A proof that coupons must exist
Lower prices reliably attract more potential consumers, and a larger customer base feeds back positively into production. For that reason, the retail price of consumer goods has never really been the average transaction price in the market.
Yet lower prices also squeeze profit and can trigger destructive competition. So merchants generally converge on two kinds of pricing alliance: an explicit one and a latent one. The explicit one is the public retail price. The latent one hides inside promotional tactics—price matching, lowest-price guarantees, and all the various discount mechanisms that appear to signal vigorous competition. In reality, these methods also defend an industry-wide floor beneath which prices are unlikely to fall. The strategy looks fair, but it doubles as a tacit pact to preserve minimum profits.

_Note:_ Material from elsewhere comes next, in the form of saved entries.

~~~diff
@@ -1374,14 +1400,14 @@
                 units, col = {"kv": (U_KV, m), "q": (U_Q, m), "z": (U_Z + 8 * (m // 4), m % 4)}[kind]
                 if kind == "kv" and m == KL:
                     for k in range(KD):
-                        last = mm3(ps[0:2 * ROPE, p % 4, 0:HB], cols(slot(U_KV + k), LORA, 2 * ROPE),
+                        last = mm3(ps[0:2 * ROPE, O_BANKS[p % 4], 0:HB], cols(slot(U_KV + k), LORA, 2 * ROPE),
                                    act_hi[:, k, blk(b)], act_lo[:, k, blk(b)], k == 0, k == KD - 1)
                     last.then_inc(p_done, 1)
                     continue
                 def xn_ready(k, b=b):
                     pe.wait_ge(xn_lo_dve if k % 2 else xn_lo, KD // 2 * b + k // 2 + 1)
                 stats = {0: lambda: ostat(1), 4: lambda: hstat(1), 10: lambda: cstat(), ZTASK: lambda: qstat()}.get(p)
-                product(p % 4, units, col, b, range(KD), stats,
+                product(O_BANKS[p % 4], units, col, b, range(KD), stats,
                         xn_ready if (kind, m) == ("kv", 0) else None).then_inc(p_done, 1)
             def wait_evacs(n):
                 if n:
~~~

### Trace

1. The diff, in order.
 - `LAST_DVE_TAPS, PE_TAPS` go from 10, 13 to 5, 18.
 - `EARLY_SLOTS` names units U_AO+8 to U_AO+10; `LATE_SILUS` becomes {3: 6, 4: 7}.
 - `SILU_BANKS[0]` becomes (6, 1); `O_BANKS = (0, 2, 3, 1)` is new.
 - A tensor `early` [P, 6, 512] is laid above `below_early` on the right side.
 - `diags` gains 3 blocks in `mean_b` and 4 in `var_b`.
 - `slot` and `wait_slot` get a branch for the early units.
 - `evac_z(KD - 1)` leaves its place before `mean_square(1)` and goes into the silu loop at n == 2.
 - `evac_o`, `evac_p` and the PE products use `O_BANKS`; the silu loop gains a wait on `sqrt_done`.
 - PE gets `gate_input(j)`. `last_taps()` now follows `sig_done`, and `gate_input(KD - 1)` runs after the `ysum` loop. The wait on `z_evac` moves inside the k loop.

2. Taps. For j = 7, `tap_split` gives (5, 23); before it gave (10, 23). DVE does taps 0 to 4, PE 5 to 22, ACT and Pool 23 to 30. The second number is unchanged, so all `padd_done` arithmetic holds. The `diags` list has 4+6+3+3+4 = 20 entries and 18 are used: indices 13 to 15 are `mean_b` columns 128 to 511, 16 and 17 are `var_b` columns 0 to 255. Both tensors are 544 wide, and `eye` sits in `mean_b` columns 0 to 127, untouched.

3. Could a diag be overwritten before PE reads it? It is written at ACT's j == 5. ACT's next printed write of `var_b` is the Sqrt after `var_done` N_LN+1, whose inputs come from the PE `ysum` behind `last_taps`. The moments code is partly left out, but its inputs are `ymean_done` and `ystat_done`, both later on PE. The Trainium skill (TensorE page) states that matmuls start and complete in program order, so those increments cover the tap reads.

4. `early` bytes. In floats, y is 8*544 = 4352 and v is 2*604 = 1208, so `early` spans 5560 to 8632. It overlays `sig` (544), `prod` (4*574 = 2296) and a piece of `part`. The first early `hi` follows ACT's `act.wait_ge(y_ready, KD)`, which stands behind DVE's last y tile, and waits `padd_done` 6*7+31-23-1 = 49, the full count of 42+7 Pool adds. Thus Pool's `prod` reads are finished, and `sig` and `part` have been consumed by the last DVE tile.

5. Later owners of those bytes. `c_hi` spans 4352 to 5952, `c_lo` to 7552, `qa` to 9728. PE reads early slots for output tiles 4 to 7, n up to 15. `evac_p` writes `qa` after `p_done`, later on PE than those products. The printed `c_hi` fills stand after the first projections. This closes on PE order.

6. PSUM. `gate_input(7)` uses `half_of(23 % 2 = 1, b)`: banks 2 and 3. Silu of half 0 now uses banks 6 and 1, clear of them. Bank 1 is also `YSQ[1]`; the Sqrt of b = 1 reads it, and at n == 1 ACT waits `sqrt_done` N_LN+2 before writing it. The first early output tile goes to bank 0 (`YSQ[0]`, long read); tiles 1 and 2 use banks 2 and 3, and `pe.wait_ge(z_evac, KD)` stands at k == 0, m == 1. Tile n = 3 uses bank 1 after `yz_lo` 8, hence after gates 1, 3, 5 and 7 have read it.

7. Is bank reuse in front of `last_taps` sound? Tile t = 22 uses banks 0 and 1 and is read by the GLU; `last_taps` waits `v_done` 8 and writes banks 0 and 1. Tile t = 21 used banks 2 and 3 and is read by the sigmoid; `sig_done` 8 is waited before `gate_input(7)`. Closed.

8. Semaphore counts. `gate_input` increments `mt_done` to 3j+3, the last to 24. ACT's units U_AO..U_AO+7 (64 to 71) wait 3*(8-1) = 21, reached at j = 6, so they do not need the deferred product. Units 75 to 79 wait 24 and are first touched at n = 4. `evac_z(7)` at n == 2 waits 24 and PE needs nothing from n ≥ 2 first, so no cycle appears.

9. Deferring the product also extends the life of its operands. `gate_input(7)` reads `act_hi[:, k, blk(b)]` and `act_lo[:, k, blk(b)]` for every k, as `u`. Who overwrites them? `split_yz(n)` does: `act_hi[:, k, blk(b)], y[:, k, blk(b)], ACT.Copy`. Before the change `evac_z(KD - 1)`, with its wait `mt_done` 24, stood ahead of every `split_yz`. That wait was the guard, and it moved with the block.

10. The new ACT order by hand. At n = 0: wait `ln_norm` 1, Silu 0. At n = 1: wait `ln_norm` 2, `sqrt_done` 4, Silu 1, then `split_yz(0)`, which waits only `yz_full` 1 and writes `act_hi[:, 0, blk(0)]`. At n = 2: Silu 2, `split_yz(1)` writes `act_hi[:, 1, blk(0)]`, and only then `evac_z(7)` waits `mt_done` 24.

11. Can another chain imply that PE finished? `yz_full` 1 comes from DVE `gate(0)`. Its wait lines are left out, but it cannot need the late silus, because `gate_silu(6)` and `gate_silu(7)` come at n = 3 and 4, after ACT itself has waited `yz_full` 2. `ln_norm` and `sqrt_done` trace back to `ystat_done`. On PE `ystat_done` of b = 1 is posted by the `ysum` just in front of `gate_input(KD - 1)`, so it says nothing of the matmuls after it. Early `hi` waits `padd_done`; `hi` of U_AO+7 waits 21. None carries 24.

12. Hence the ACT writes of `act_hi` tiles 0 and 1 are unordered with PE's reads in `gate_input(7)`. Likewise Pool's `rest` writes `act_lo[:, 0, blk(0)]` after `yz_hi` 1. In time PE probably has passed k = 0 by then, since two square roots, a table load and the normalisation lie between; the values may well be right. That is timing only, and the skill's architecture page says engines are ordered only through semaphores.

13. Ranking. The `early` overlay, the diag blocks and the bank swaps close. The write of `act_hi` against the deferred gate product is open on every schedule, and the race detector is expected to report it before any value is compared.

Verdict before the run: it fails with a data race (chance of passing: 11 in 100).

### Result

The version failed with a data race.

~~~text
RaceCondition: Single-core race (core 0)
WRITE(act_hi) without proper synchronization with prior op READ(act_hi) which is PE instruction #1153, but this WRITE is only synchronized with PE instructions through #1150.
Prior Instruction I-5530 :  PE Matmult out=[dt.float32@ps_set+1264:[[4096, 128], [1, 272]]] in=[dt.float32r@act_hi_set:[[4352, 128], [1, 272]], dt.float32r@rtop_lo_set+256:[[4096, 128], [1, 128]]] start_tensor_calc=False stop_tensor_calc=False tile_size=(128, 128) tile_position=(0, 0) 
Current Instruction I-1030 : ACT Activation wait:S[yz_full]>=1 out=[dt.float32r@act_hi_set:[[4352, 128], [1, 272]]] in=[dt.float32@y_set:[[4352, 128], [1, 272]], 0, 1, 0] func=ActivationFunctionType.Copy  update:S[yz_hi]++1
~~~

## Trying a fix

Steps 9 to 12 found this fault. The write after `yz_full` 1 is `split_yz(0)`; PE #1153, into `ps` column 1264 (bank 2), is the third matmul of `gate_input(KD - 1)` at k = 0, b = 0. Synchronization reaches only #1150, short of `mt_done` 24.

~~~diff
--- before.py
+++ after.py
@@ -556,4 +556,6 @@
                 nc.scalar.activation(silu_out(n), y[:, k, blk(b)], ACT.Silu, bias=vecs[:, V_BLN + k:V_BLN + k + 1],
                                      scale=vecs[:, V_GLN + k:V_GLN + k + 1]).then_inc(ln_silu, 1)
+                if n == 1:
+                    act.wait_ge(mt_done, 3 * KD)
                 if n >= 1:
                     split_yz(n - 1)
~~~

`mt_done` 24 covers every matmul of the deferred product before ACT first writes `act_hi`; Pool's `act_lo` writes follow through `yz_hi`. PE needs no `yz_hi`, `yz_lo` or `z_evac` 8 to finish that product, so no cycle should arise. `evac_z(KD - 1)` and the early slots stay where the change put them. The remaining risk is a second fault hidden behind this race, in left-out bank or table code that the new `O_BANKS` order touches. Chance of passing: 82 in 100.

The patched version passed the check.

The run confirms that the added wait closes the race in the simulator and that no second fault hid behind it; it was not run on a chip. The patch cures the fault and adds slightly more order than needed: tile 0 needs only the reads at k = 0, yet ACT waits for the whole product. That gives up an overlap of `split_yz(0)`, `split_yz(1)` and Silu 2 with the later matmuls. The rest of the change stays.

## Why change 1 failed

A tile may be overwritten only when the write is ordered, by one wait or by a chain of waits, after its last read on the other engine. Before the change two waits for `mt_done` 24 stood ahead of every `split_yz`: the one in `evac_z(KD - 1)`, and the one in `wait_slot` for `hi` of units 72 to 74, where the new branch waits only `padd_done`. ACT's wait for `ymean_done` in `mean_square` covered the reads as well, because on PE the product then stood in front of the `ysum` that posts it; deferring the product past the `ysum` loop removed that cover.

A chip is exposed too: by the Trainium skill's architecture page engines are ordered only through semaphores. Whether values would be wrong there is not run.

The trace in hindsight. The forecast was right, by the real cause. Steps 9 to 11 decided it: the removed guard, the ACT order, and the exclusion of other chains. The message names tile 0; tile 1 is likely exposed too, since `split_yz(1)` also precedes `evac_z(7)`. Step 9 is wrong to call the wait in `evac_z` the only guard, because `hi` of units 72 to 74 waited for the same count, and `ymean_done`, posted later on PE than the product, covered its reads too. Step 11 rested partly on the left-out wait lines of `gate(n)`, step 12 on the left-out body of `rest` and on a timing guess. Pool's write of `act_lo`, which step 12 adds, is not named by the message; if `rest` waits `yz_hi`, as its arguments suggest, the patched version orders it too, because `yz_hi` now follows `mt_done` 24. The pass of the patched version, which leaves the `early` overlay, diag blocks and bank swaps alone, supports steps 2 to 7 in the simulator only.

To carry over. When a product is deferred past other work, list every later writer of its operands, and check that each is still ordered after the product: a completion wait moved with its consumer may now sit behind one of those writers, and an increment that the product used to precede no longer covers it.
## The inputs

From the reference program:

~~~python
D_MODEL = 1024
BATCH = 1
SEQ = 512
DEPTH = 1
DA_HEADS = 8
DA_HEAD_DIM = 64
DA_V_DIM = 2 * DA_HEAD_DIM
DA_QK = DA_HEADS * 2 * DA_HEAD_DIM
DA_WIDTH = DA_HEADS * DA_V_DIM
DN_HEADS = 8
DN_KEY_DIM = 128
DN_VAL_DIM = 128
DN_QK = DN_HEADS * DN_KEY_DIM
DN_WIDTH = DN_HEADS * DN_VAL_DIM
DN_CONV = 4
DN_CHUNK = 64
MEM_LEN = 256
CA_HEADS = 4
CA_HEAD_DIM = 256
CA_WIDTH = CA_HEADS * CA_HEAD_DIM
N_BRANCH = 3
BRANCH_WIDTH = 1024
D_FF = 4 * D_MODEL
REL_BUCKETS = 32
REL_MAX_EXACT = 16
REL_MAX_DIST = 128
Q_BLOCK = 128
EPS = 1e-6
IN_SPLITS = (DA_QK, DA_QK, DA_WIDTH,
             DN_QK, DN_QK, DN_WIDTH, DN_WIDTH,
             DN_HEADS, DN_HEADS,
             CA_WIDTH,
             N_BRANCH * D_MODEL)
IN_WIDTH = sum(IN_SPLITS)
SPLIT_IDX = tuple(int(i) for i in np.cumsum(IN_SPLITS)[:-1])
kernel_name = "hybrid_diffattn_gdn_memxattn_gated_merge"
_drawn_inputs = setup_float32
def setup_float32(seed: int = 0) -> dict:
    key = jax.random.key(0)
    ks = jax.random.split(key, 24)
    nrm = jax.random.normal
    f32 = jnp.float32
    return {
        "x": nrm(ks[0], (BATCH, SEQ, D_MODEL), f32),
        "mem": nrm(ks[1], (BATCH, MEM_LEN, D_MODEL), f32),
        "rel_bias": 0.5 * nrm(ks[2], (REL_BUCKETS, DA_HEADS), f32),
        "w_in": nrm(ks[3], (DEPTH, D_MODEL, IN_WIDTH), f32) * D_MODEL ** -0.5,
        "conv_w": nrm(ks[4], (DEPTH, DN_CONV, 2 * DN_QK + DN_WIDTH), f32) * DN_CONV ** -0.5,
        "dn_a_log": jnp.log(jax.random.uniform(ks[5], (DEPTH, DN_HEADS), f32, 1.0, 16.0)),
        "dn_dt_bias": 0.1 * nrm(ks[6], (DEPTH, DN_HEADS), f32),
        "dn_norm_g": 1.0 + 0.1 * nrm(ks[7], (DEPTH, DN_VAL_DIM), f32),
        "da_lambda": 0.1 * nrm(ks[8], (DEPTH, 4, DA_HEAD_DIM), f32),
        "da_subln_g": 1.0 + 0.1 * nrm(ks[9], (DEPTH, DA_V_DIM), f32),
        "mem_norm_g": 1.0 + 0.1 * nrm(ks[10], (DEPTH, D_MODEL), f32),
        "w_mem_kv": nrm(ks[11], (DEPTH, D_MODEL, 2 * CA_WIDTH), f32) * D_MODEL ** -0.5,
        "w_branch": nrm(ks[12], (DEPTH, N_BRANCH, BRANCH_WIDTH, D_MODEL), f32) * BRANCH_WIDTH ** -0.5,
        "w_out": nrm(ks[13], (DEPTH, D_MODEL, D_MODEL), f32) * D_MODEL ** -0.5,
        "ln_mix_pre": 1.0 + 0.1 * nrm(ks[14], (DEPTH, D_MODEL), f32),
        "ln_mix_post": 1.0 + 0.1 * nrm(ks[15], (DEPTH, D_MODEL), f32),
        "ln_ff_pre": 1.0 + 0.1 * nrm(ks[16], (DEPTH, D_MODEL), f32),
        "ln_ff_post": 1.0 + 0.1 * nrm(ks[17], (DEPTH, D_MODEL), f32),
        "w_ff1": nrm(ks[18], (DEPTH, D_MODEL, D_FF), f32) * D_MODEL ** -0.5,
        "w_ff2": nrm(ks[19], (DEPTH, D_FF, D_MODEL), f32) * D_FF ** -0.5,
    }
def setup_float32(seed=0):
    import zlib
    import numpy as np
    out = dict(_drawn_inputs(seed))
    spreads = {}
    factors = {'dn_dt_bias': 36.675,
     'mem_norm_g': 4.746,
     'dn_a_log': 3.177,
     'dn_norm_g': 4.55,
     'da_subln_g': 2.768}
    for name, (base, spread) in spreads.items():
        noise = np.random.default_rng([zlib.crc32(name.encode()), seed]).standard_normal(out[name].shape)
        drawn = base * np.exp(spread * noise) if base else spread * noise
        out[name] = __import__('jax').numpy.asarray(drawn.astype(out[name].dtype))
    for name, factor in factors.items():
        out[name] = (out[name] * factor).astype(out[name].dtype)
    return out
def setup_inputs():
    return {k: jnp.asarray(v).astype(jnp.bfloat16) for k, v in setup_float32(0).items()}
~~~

Nearly everyone understands, at some level, that the sticker price is inflated. The problem is that uncovering the true floor price often requires an exhausting amount of work. Under the condition that human energy is limited, the sensible consumer strategy is to put a price on one’s own time as well.
If your output is worth 20 yuan per hour, then any shopping tactic that saves less than 20 yuan is, for you, a losing proposition. It is not worth the effort. That hidden effort cost is one of the largest contributors to merchant profit.
This is why the people who devote themselves to intricate coupon systems, threshold discounts, and stacked promotions usually fall into one of two categories: either their time is not especially expensive, or they are experienced enough not to care much about the absolute difference while treating the game itself as routine. In both cases, merchants still do well. At the other end of the spectrum are high-priced sellers who never discount at all; their potential customers are paying more attention to brand value, and merchants do well there too. A lone consumer, generally speaking, does not beat an entire industry.
So in a purely price-theoretic sense, a coupon exists for every product. But for any given individual, many coupons are themselves a cost. That is not an accident of bad design; it is a structural feature of the larger merchant-consumer game, and one of the enduring sources of commercial profit. Seasoned veterans can compress the thinking time dramatically and get close to the latent alliance price with remarkable speed, but even that hard-won experience is itself a kind of accumulated cost.
These three fragments alone hint at a system with 101 ways of decoding how society operates. Whatever else one calls it, it is a mathematics meant less for blackboards than for the dinner table, the apartment lease, and the checkout page.